Of the lines below, copy those that hold the word "trips".

Stored items
Content starts

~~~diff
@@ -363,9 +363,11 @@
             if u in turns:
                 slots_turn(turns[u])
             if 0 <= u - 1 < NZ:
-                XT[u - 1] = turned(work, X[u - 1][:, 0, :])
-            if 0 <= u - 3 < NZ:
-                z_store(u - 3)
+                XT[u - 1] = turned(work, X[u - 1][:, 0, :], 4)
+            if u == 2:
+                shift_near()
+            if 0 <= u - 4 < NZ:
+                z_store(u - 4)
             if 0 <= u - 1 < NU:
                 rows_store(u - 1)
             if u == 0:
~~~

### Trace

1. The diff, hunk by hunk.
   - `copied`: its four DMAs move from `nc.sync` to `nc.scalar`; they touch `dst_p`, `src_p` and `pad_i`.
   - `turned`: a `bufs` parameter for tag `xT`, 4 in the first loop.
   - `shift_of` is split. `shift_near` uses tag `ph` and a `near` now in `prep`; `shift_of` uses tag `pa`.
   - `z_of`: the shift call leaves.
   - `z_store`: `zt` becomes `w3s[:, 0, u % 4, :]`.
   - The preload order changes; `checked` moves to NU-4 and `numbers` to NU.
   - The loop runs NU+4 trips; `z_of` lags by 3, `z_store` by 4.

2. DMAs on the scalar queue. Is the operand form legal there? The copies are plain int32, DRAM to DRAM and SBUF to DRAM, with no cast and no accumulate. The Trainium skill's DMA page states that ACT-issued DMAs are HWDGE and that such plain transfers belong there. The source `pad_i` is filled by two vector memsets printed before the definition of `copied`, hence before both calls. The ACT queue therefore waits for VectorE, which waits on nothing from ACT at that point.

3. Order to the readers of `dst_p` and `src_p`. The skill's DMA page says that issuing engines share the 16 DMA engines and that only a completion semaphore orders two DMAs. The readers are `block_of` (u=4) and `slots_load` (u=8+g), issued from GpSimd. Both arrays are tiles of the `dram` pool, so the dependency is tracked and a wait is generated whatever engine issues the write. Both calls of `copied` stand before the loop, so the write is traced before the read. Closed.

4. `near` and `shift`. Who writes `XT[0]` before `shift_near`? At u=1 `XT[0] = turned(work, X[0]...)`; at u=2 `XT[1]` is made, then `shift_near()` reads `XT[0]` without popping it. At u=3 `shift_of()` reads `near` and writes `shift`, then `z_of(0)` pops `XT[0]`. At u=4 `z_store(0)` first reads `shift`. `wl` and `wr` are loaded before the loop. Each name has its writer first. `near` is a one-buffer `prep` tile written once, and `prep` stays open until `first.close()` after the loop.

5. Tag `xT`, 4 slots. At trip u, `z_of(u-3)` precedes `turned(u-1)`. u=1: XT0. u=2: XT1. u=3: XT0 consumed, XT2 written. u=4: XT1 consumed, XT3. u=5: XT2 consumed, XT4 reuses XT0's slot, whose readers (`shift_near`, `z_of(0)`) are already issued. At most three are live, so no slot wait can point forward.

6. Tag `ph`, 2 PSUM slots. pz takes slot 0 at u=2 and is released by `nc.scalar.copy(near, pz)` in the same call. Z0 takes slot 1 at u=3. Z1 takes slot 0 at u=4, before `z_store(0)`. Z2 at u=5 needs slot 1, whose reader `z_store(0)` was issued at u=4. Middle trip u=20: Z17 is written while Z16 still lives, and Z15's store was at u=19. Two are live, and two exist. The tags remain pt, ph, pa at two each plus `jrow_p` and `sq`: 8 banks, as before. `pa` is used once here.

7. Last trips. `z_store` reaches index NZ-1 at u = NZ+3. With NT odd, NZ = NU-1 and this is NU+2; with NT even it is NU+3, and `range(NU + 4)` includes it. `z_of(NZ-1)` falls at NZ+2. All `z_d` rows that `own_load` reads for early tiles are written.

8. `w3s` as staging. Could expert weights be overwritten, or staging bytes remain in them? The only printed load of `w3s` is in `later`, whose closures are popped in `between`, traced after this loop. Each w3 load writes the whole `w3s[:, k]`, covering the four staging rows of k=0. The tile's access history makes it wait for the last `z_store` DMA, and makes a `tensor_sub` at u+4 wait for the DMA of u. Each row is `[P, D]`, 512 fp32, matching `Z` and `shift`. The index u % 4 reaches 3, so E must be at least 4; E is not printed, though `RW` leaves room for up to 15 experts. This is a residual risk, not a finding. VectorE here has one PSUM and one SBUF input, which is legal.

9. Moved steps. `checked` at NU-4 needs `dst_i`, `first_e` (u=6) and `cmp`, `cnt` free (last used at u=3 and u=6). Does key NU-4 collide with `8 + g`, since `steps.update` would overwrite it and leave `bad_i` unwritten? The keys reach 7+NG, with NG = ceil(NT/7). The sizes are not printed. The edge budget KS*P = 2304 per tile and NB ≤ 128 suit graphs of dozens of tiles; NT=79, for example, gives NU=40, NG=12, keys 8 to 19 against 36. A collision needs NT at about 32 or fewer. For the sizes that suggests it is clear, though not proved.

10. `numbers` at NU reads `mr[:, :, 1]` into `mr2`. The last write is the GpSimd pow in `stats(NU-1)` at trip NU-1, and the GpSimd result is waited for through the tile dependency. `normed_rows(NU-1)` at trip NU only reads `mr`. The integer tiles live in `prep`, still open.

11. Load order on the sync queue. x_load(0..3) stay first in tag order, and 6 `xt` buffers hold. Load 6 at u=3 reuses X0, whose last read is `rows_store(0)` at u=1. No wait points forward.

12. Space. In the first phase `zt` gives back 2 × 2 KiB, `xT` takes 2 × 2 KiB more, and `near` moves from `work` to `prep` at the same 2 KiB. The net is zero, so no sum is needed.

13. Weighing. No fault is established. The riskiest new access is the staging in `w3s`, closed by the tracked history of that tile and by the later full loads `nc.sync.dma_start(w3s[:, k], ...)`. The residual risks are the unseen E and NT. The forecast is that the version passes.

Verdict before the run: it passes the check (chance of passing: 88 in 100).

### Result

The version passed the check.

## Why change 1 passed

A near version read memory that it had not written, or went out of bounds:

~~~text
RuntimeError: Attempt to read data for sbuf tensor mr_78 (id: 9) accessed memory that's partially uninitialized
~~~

Content ends

OUTPUT BELOW ▸
   - The loop runs NU+4 trips; `z_of` lags by 3, `z_store` by 4.
7. Last trips. `z_store` reaches index NZ-1 at u = NZ+3. With NT odd, NZ = NU-1 and this is NU+2; with NT even it is NU+3, and `range(NU + 4)` includes it. `z_of(NZ-1)` falls at NZ+2. All `z_d` rows that `own_load` reads for early tiles are written.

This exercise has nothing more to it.